7th June 2012 - 12 Midnight Andy Martin
Andy Martin is the author of The Boxer and The Goal Keeper: Sartre versus Camus, which chronicles the relationship between two of the 20th century's greatest minds. Initially firm friends and mutual admirers, the two were divided by a passionate argument, shared with Simone de Beauvoir, about life and love and literature that culmiated in a culminated in a bitter and very public feud.
As our guest blogger this week, Andy talks about his unexpected encounter with these two intellectual icons on the streets of New York.
I went to Paris looking for Jean-Paul Sartre and Albert Camus. Couldn't find them. So I went back to the New York Public Library on 5th Avenue. And sought out the ghosts of Sartre and Camus in their books and diaries. Then I gave up totally.

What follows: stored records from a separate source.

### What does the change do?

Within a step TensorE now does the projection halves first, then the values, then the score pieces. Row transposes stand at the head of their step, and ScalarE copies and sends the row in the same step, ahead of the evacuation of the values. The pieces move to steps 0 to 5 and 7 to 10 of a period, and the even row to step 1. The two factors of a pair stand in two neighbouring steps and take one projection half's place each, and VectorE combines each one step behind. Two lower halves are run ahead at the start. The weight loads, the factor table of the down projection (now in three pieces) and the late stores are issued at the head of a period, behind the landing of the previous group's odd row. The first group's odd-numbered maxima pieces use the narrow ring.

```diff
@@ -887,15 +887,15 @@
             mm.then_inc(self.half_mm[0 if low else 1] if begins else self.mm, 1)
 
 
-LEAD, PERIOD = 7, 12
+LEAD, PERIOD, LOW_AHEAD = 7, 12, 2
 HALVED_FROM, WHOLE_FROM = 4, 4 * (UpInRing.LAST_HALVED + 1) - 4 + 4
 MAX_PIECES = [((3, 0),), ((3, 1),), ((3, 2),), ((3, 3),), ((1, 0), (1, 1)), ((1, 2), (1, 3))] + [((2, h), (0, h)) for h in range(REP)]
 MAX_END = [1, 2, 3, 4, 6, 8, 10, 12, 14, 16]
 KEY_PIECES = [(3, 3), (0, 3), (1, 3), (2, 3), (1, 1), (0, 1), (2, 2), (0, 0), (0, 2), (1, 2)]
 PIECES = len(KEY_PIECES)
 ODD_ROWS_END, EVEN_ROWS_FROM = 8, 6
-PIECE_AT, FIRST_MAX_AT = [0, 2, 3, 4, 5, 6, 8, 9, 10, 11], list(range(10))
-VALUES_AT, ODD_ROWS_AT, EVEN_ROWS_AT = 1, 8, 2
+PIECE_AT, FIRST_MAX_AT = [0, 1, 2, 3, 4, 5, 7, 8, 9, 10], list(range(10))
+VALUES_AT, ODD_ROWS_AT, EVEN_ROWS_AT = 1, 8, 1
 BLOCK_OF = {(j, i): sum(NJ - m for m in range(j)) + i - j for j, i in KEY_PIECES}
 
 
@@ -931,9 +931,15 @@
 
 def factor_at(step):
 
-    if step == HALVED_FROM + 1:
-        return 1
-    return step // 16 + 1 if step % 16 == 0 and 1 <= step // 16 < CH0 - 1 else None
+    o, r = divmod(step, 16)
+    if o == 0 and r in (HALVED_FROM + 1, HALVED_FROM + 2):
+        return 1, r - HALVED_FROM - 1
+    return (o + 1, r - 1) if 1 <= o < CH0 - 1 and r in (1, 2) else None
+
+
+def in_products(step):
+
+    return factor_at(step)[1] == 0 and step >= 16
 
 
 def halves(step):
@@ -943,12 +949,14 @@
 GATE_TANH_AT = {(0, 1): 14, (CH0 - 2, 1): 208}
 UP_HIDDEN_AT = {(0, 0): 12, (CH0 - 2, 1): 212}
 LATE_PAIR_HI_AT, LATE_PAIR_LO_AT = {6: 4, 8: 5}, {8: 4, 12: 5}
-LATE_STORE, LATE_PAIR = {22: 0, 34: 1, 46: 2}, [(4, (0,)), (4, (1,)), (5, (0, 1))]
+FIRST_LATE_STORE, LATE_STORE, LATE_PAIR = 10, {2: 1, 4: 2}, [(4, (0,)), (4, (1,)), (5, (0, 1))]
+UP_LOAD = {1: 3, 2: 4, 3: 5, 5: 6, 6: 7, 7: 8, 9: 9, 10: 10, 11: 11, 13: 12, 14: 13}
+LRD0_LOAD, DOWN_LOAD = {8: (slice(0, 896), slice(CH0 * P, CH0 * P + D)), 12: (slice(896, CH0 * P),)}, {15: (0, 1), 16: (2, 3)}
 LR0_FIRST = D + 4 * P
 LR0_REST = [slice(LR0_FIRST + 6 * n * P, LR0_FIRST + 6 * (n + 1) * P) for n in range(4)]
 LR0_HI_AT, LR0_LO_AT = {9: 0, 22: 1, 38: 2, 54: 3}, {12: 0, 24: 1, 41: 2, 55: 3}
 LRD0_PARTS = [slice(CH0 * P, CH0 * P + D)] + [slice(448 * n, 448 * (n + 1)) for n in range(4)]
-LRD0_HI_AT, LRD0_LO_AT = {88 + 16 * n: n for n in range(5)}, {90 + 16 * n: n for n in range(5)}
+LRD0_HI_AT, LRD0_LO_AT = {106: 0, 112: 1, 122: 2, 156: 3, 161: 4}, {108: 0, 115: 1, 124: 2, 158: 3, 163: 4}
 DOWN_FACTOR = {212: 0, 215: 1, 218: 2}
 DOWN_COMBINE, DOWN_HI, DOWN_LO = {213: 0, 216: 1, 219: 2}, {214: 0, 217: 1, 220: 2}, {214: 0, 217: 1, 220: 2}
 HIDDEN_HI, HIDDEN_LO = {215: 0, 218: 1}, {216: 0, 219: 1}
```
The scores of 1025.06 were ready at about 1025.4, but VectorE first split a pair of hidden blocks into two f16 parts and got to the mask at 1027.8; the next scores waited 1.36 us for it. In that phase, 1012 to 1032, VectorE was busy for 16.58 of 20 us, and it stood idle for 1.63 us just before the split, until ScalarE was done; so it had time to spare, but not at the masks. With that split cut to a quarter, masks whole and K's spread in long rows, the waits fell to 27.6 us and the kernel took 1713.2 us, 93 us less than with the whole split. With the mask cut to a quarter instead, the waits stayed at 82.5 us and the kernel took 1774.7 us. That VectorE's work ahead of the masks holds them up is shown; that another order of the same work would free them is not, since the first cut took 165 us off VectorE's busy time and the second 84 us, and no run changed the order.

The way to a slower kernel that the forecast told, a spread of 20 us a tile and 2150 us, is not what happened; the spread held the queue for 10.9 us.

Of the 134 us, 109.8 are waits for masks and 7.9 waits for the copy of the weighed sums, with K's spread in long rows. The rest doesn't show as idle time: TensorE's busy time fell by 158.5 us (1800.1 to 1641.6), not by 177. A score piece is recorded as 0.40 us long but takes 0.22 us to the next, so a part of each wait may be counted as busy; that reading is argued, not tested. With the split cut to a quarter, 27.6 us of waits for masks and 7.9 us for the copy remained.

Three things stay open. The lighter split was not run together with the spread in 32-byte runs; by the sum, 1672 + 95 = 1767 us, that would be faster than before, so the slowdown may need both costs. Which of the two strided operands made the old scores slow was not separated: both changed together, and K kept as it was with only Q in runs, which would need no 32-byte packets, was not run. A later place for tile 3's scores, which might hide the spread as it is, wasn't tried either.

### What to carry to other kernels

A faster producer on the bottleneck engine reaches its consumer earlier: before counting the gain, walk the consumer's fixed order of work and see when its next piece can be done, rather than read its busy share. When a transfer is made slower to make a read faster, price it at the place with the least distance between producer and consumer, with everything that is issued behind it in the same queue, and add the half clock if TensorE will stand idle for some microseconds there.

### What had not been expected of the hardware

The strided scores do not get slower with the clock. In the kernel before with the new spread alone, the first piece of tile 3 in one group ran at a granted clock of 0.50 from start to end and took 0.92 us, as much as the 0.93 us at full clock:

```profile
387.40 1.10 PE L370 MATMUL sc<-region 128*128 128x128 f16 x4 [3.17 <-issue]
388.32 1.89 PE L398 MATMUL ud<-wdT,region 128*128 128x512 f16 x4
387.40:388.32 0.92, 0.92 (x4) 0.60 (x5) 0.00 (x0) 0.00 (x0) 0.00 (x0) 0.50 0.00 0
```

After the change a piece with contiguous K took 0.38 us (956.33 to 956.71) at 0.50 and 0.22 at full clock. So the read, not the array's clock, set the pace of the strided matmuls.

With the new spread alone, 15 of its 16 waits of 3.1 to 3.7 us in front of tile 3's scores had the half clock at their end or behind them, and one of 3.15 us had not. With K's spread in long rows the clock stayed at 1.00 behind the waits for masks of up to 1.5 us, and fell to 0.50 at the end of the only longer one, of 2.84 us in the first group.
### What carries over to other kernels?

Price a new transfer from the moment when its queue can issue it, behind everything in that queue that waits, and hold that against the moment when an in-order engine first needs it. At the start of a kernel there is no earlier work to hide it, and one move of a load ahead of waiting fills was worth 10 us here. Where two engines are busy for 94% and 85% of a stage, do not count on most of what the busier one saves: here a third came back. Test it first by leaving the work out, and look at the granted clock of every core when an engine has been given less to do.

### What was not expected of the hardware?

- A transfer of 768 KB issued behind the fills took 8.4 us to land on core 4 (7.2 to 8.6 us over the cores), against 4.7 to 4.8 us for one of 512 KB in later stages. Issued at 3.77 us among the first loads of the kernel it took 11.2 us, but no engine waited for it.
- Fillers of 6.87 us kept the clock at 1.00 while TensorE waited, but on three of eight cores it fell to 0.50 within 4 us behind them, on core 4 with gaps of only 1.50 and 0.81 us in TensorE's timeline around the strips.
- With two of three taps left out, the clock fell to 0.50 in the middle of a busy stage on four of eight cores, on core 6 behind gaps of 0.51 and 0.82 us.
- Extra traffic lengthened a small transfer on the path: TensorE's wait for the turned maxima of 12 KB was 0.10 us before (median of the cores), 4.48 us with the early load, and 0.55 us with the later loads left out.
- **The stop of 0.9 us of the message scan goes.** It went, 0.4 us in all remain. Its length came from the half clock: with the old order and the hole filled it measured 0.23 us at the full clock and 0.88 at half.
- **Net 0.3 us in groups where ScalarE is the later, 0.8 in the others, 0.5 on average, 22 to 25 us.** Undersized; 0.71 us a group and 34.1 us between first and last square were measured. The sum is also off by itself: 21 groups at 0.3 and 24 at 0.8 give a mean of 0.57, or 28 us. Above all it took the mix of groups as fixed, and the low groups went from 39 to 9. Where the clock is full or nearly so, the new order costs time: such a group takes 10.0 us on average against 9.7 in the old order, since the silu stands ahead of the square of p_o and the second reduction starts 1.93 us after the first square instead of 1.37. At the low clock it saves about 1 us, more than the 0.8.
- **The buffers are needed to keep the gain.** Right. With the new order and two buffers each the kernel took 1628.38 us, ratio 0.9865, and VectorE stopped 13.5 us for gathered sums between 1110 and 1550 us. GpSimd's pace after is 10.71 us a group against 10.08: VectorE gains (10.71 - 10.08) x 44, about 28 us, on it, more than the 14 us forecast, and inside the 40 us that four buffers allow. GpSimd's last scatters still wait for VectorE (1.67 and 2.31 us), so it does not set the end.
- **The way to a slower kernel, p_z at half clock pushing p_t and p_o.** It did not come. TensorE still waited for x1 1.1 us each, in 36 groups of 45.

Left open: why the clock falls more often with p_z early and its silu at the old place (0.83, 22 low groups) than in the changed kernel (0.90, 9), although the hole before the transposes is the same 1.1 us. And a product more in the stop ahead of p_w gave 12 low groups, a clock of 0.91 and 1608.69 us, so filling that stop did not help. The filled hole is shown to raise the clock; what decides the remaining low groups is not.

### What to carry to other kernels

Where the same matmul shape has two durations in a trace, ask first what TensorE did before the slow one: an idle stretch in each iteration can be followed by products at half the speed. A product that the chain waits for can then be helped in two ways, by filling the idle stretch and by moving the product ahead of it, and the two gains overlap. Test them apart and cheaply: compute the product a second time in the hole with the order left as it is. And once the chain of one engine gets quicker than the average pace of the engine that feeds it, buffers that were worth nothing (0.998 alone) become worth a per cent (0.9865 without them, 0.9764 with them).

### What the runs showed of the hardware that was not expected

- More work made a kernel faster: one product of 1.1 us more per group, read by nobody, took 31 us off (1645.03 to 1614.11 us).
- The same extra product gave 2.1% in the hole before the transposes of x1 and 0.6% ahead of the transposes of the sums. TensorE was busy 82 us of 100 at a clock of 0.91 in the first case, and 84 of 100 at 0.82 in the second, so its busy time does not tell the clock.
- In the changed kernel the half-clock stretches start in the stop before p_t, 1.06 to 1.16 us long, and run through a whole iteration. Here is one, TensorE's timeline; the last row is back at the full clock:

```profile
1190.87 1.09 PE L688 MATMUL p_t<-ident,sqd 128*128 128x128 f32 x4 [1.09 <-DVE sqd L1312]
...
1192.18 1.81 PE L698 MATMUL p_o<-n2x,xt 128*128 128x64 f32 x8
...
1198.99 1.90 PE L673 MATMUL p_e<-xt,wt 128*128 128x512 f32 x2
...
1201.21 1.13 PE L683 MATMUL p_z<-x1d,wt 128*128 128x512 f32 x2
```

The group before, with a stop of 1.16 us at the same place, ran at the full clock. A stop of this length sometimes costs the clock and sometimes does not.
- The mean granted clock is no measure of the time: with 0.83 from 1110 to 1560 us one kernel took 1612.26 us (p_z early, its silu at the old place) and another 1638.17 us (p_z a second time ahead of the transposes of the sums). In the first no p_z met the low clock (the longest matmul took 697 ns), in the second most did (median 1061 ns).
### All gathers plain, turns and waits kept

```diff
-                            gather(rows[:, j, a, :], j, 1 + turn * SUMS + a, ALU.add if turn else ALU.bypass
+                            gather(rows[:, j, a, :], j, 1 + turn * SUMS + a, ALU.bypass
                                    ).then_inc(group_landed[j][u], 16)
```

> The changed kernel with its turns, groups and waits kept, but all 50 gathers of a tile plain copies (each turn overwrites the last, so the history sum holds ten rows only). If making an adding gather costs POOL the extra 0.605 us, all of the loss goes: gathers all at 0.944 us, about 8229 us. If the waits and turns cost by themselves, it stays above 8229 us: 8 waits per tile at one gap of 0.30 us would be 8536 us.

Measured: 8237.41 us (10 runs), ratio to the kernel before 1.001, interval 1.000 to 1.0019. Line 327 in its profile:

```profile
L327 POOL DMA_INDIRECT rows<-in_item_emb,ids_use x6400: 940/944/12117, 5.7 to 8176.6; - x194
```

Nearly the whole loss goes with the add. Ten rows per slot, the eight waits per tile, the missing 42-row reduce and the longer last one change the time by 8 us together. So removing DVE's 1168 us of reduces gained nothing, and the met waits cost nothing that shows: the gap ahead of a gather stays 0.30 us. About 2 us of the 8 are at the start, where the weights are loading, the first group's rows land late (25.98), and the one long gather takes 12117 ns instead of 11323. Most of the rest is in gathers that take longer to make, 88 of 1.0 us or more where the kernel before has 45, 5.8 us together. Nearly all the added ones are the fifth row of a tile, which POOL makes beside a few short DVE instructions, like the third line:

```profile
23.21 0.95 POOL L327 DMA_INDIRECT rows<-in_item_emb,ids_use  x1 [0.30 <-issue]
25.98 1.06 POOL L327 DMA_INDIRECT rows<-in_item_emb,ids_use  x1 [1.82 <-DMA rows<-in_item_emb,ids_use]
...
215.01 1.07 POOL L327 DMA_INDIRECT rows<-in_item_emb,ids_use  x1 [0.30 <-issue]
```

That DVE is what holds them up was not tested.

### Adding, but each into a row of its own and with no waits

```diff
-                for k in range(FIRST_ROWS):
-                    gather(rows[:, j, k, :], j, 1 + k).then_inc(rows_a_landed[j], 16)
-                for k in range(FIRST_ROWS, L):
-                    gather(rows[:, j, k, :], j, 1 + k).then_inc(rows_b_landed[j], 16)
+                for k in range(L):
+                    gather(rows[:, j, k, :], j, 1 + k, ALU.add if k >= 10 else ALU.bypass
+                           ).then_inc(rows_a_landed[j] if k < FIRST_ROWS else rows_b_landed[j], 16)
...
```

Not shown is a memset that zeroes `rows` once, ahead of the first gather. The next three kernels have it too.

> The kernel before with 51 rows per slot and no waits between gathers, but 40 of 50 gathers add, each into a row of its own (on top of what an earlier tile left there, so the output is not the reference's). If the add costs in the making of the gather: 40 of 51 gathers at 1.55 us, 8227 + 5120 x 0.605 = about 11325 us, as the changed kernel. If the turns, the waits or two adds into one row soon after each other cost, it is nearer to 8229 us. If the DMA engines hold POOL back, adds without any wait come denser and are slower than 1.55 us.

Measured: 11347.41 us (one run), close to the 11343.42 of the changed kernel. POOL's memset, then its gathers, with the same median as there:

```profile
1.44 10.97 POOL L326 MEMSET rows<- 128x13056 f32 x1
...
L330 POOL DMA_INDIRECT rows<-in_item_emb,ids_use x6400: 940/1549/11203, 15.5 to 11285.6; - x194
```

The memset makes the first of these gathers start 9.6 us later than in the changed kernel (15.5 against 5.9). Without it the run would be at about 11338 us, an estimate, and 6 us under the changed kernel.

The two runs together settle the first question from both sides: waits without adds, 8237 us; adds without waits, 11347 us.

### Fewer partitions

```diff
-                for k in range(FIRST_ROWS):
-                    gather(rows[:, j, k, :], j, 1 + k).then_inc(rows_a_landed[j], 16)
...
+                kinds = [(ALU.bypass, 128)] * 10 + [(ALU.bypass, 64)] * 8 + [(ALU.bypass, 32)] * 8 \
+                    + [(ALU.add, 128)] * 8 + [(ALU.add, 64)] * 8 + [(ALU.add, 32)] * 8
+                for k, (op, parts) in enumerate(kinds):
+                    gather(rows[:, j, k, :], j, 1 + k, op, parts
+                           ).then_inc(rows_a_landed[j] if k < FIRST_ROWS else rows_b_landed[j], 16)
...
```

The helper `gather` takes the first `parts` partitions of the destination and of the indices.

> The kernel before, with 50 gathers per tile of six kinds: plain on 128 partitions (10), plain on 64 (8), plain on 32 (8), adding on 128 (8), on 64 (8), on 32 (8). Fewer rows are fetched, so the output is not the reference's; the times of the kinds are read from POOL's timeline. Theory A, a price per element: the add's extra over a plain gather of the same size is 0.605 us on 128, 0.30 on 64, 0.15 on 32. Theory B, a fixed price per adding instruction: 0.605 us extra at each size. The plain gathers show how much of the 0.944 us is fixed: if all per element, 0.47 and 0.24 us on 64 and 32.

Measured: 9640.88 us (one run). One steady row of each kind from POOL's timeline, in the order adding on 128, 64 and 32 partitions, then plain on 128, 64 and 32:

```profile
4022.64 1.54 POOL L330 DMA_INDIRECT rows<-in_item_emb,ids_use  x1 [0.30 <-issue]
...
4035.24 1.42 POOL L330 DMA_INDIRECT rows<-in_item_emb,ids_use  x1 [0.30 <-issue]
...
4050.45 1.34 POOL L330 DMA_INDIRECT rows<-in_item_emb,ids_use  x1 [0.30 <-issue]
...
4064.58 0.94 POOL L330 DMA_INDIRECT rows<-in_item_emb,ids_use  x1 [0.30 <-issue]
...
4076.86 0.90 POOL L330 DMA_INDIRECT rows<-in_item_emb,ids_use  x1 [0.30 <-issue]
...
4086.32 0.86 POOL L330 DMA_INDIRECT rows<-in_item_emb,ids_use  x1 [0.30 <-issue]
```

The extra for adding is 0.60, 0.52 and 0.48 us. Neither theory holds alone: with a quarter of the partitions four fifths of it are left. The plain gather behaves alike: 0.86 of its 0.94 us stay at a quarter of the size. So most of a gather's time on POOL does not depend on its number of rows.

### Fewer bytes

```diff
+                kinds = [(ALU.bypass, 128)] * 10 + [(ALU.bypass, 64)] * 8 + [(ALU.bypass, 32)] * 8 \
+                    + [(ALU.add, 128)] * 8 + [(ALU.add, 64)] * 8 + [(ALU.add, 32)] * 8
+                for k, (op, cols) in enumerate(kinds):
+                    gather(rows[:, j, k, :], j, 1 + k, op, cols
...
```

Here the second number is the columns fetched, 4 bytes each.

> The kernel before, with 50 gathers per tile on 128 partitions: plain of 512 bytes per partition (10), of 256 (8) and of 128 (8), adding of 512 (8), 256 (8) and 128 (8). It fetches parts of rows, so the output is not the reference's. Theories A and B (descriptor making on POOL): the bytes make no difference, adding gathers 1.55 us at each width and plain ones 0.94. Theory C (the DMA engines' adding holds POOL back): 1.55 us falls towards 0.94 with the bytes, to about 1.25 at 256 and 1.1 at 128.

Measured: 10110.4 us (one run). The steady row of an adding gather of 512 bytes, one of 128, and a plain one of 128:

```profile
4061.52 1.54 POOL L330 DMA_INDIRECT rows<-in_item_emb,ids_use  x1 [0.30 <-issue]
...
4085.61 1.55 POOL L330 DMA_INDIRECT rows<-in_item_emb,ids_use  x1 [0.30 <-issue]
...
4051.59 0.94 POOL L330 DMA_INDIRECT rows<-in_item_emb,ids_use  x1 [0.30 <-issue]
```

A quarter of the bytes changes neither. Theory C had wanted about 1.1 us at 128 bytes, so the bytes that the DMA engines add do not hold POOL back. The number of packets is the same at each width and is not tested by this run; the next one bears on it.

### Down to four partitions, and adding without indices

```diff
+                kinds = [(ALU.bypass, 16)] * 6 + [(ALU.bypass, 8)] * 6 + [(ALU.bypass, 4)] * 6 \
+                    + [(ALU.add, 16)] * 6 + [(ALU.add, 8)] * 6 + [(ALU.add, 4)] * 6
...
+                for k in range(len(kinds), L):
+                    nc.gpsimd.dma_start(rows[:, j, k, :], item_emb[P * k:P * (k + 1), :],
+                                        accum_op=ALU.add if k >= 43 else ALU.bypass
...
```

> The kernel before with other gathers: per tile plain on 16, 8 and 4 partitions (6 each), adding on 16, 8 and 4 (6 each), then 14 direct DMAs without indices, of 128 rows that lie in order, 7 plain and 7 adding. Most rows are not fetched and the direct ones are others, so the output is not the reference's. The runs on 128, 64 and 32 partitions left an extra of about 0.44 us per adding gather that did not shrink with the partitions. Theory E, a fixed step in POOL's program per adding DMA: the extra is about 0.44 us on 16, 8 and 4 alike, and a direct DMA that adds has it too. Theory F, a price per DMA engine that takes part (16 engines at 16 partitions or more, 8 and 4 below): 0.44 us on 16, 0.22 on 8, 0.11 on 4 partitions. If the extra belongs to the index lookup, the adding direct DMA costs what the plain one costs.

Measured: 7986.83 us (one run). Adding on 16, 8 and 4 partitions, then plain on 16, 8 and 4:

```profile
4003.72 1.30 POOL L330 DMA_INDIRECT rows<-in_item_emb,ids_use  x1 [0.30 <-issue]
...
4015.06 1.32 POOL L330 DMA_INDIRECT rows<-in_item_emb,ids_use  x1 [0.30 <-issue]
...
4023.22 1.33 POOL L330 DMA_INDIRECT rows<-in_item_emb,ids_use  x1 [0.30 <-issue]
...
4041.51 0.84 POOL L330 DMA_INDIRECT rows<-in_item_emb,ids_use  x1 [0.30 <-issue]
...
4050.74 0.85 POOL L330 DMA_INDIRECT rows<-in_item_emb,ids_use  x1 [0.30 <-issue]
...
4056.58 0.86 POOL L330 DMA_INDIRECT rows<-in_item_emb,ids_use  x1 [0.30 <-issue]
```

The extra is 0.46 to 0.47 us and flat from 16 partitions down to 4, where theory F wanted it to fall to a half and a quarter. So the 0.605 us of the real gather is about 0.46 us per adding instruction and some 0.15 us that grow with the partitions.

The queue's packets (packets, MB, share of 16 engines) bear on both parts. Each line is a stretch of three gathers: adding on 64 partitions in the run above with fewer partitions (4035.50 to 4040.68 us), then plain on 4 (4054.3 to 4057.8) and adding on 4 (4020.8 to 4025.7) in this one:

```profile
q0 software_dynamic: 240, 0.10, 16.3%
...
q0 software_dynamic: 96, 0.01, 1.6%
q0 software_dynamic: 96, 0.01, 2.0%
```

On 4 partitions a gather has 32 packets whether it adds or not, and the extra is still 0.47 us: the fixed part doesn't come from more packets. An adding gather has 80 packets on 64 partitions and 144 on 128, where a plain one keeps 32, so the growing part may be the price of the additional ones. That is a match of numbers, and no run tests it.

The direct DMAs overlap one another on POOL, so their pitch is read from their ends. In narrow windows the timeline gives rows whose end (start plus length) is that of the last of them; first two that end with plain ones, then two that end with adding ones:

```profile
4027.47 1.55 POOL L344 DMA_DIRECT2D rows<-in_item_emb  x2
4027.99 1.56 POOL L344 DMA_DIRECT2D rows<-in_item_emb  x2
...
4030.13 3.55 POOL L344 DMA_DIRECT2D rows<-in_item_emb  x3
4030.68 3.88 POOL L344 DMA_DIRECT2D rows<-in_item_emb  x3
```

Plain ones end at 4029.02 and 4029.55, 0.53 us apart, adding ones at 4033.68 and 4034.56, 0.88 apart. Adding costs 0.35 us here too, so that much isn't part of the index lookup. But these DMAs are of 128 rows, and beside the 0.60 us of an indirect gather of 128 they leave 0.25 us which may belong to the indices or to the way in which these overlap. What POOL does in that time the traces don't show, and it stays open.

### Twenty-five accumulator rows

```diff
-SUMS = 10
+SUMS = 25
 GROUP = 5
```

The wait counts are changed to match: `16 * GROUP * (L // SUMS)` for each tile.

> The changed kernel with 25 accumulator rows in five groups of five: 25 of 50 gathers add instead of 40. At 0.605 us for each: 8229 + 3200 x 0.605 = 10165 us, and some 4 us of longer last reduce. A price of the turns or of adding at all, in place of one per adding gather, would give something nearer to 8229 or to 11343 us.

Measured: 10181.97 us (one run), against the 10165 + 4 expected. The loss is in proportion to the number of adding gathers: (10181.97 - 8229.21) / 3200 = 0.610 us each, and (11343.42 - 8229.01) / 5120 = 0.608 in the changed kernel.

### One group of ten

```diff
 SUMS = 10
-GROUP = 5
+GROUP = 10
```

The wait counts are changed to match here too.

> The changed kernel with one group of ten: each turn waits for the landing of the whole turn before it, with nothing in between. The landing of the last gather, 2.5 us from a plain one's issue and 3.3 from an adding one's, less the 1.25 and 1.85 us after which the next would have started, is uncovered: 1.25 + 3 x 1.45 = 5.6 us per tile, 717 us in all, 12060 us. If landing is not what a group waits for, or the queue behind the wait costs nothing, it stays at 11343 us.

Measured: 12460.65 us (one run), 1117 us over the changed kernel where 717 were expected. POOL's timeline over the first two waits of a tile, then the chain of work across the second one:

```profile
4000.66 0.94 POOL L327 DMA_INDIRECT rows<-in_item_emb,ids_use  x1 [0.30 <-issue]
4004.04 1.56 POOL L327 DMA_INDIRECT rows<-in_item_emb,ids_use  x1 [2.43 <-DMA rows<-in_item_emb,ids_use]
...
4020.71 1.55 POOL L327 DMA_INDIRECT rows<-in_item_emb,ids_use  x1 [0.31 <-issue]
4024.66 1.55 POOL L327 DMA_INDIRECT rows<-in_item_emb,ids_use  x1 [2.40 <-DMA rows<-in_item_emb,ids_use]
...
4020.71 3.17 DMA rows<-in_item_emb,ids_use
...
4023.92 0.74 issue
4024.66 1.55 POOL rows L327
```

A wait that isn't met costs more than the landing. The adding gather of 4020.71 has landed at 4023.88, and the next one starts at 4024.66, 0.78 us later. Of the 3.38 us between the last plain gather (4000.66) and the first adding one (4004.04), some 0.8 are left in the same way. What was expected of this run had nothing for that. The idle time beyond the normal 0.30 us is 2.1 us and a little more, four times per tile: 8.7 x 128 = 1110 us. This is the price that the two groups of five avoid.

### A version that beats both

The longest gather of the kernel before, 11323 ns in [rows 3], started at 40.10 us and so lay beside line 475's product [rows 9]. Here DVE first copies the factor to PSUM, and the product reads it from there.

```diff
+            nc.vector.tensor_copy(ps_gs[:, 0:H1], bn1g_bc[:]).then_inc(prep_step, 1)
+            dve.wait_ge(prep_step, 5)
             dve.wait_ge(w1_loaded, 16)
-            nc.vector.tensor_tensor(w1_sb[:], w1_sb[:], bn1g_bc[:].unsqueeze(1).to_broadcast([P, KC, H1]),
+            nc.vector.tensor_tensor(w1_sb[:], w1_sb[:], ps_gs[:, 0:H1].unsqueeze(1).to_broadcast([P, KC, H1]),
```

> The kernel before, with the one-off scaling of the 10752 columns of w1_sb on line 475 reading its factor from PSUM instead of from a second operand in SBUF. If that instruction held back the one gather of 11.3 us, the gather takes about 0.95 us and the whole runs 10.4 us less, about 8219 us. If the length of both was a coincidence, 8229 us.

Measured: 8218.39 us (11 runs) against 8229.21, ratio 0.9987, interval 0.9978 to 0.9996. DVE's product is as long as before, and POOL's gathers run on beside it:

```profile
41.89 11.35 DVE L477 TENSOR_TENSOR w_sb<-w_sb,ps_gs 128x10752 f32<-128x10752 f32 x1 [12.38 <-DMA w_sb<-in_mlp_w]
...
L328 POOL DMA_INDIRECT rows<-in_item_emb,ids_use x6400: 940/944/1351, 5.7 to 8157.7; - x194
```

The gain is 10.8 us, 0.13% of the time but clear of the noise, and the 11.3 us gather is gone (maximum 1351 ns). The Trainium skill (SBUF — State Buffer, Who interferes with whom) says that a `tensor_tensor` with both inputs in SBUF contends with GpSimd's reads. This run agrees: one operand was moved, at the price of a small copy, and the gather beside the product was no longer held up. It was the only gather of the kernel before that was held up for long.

One day in the middle of winter I resolved to get up from my desk and set aside all books for twenty-four hours and relinquish entirely my tenuous hold on language, adopting instead the degree-zero minimalism of Camus, taken to its logical conclusion. I would eschew not just books (as he did at different times) but songs, conversation, newspapers, the radio, television, phones, emails, the endless static of the internet, any and all forms of communication that relied on words. I went out into the world again, on that cold, clear winter's day with only a hat, a scarf, and a coat: no books, no paper, no computer, no pen. (No ereader either, or smartphone - no cheating!) It was a strange feeling, almost like walking down the middle of the street, naked, vulnerable, unarmoured, without crutches. You try it. It's weird.
On any other day, how many conversations would I have had with random strangers on the subway? Today of all days they were lining up to have a chat, talking about the clothes I was wearing ('Cool jacket, man!' - on the platform at Bleecker Street), the weather, the economy, anything. There was no end to them, as if my very silence was a provocation. But I could say nothing in reply. Perhaps they even preferred it this way, as if having a one-way conversation with a dumb animal.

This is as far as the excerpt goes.